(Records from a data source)
# # # # #

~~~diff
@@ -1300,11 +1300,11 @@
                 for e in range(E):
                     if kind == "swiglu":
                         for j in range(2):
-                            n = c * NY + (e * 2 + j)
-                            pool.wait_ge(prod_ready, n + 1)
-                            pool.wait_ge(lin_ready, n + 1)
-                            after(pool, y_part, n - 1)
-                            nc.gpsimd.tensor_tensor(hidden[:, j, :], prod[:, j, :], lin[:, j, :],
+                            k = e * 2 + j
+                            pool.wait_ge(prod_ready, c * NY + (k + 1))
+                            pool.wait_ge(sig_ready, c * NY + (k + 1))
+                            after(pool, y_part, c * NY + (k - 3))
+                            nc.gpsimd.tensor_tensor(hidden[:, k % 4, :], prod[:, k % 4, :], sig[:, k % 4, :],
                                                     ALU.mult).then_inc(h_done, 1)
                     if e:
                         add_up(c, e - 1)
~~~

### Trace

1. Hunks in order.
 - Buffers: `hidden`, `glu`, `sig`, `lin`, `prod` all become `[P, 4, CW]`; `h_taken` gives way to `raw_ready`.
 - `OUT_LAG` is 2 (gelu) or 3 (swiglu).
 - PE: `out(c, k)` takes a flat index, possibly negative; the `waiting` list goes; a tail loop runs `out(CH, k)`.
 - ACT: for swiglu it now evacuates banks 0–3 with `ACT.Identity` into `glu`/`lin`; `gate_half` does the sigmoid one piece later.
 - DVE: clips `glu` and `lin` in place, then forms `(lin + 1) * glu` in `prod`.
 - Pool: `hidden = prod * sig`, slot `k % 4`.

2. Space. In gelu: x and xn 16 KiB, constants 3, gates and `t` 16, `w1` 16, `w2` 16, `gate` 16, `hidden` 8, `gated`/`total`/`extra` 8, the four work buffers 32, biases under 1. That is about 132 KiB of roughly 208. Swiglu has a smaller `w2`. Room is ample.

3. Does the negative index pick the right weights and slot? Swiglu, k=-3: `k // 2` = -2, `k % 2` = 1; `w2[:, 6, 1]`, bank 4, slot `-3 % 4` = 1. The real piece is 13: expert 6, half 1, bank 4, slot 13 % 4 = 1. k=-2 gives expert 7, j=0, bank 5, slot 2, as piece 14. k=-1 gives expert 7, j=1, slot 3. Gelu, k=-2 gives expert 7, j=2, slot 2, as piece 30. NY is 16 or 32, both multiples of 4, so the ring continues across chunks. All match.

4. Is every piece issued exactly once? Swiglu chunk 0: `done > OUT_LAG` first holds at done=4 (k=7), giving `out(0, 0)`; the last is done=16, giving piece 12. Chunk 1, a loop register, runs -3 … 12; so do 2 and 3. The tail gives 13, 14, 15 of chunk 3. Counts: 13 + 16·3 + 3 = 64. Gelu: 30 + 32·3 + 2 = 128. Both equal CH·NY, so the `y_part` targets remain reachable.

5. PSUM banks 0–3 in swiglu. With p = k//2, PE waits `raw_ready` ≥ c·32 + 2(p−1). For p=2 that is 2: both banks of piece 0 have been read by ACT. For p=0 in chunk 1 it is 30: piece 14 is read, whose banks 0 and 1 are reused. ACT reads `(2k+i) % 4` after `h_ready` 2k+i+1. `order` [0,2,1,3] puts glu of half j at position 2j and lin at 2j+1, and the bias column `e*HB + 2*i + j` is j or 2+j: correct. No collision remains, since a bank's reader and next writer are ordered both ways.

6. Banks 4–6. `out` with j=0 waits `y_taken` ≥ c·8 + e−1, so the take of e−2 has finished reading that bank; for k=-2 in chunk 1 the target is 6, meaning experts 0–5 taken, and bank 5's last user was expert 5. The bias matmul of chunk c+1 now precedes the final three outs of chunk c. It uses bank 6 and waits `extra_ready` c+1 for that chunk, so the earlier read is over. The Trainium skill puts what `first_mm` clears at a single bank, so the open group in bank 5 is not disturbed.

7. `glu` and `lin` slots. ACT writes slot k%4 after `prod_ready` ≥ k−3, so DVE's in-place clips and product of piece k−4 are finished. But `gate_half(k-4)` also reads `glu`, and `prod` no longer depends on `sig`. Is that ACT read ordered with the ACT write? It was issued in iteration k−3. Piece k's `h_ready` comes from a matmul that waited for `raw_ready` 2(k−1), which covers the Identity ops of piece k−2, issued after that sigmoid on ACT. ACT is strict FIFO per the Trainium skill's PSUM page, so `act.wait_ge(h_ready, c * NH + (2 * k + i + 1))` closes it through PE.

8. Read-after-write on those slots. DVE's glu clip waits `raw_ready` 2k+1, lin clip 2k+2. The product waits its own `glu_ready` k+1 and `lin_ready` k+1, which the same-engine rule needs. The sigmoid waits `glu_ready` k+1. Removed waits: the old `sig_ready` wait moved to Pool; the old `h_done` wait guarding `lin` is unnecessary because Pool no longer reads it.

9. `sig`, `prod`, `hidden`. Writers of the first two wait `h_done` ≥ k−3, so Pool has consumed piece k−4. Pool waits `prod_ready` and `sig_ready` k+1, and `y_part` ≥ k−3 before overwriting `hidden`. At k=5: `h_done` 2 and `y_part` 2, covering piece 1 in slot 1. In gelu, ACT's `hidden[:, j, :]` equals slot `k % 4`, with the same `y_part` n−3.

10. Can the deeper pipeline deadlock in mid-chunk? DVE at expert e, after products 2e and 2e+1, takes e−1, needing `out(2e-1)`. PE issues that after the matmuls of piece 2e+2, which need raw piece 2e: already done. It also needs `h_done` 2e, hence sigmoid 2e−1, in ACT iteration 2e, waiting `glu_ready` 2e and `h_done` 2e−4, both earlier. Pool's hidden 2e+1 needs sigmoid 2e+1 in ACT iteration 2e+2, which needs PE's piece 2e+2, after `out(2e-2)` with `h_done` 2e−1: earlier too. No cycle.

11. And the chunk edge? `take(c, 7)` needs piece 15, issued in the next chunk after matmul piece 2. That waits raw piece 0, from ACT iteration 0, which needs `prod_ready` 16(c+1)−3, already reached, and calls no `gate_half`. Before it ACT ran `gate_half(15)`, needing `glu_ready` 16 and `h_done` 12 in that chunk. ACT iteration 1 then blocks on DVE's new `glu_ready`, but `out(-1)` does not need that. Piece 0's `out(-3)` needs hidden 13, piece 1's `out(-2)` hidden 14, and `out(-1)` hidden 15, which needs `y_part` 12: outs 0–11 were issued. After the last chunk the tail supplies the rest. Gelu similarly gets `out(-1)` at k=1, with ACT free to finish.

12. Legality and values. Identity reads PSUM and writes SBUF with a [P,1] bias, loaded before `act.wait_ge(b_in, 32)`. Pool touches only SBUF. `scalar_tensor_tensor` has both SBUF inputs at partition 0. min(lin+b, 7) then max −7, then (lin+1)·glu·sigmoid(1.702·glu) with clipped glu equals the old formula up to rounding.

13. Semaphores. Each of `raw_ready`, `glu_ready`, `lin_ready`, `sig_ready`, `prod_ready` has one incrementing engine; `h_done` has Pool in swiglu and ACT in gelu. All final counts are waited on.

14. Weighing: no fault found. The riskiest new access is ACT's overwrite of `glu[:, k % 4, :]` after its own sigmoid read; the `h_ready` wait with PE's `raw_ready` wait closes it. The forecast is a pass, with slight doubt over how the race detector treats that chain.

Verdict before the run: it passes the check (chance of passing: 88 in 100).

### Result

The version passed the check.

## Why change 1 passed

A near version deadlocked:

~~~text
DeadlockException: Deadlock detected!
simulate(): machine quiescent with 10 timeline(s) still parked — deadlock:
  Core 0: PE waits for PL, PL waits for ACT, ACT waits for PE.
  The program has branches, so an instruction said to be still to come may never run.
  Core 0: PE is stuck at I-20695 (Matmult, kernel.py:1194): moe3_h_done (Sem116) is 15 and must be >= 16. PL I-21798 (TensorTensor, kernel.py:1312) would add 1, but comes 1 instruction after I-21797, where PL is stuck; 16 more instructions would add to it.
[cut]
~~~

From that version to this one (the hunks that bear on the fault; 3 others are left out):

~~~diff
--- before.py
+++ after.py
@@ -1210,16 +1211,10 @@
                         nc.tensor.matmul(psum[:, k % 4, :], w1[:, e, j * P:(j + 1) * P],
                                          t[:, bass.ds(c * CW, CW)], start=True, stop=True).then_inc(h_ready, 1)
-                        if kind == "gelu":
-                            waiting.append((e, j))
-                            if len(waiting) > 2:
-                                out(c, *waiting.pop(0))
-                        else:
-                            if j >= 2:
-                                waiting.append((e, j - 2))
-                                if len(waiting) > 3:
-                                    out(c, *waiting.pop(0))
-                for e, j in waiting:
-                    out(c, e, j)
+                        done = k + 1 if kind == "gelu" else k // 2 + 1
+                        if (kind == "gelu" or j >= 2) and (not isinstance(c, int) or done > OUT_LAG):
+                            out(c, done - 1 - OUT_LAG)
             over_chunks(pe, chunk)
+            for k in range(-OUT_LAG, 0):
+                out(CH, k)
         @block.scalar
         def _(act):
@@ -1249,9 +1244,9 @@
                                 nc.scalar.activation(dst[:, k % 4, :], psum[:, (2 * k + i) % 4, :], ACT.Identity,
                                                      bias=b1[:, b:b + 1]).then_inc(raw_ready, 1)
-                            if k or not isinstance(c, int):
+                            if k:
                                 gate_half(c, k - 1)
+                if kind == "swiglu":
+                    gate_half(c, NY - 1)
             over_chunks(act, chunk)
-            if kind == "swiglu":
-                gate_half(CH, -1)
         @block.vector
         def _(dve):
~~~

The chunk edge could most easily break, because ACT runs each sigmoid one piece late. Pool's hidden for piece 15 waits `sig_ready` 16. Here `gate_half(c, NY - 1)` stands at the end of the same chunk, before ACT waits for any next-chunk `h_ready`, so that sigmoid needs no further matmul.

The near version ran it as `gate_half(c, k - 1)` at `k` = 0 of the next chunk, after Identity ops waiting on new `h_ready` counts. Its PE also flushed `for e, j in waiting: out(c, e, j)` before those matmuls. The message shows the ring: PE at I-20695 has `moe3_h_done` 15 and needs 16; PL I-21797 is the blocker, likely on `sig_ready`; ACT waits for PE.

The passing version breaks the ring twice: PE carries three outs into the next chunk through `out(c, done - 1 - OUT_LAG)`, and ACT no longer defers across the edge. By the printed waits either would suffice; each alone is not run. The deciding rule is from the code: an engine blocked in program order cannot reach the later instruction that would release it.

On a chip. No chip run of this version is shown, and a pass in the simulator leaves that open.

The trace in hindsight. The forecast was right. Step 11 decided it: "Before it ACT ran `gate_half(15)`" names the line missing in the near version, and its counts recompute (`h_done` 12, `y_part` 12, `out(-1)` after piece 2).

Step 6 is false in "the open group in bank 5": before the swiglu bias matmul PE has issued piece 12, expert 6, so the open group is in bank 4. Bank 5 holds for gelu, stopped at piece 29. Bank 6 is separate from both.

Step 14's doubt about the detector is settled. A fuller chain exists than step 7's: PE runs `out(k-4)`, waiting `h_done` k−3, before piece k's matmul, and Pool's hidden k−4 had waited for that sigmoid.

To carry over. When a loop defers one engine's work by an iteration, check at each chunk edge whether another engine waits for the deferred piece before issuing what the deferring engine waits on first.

# # # # #

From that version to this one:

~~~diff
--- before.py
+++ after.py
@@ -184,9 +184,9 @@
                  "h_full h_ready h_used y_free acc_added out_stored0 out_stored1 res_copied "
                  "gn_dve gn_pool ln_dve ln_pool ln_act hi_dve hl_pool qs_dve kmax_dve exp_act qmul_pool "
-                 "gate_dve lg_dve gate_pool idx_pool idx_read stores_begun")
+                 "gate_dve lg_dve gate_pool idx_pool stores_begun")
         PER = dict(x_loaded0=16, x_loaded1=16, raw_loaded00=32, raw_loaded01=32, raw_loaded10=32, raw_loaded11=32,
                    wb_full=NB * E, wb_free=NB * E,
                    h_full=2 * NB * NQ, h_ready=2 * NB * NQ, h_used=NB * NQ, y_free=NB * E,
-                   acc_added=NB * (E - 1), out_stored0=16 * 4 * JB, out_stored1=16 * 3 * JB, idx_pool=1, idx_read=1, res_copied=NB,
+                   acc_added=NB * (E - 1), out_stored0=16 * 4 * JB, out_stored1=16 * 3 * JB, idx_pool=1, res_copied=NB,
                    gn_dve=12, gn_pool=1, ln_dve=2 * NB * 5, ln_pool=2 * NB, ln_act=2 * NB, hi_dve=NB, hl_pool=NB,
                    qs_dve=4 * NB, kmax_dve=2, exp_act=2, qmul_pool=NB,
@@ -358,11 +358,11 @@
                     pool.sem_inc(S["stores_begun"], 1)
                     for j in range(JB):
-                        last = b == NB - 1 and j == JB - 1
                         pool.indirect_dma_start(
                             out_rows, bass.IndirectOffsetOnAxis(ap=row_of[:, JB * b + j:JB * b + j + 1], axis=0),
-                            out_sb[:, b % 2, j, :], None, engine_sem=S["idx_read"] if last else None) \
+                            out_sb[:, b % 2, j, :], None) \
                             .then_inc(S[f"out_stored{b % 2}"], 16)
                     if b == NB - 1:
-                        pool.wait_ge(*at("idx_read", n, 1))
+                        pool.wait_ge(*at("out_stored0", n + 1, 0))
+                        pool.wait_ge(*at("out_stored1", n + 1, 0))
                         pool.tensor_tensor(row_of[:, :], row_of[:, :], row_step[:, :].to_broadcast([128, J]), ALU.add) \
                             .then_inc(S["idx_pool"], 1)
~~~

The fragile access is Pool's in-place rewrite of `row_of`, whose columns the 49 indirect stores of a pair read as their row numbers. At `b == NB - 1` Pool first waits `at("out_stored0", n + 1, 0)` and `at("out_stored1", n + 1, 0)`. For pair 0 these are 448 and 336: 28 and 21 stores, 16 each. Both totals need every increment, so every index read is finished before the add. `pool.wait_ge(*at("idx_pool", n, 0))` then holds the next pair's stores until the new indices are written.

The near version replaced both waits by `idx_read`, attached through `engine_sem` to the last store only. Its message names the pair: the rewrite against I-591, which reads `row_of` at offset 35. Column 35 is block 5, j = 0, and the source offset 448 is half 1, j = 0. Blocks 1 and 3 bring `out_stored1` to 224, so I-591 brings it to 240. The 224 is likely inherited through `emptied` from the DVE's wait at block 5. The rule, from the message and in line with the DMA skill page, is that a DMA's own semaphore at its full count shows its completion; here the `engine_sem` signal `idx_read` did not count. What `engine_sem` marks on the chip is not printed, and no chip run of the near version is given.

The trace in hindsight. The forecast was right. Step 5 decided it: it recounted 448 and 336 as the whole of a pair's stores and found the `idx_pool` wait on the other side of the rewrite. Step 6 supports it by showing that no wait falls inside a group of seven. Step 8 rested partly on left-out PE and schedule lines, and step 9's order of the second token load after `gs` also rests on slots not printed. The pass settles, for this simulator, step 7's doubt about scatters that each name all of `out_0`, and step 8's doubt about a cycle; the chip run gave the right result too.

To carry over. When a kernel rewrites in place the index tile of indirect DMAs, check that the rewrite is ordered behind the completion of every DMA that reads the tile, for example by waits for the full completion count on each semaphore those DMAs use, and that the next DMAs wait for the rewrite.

# # # # #

Go line by line through the data above and report each one that holds the string "equals".

9. `sig`, `prod`, `hidden`. Writers of the first two wait `h_done` ≥ k−3, so Pool has consumed piece k−4. Pool waits `prod_ready` and `sig_ready` k+1, and `y_part` ≥ k−3 before overwriting `hidden`. At k=5: `h_done` 2 and `y_part` 2, covering piece 1 in slot 1. In gelu, ACT's `hidden[:, j, :]` equals slot `k % 4`, with the same `y_part` n−3.
12. Legality and values. Identity reads PSUM and writes SBUF with a [P,1] bias, loaded before `act.wait_ge(b_in, 32)`. Pool touches only SBUF. `scalar_tensor_tensor` has both SBUF inputs at partition 0. min(lin+b, 7) then max −7, then (lin+1)·glu·sigmoid(1.702·glu) with clipped glu equals the old formula up to rounding.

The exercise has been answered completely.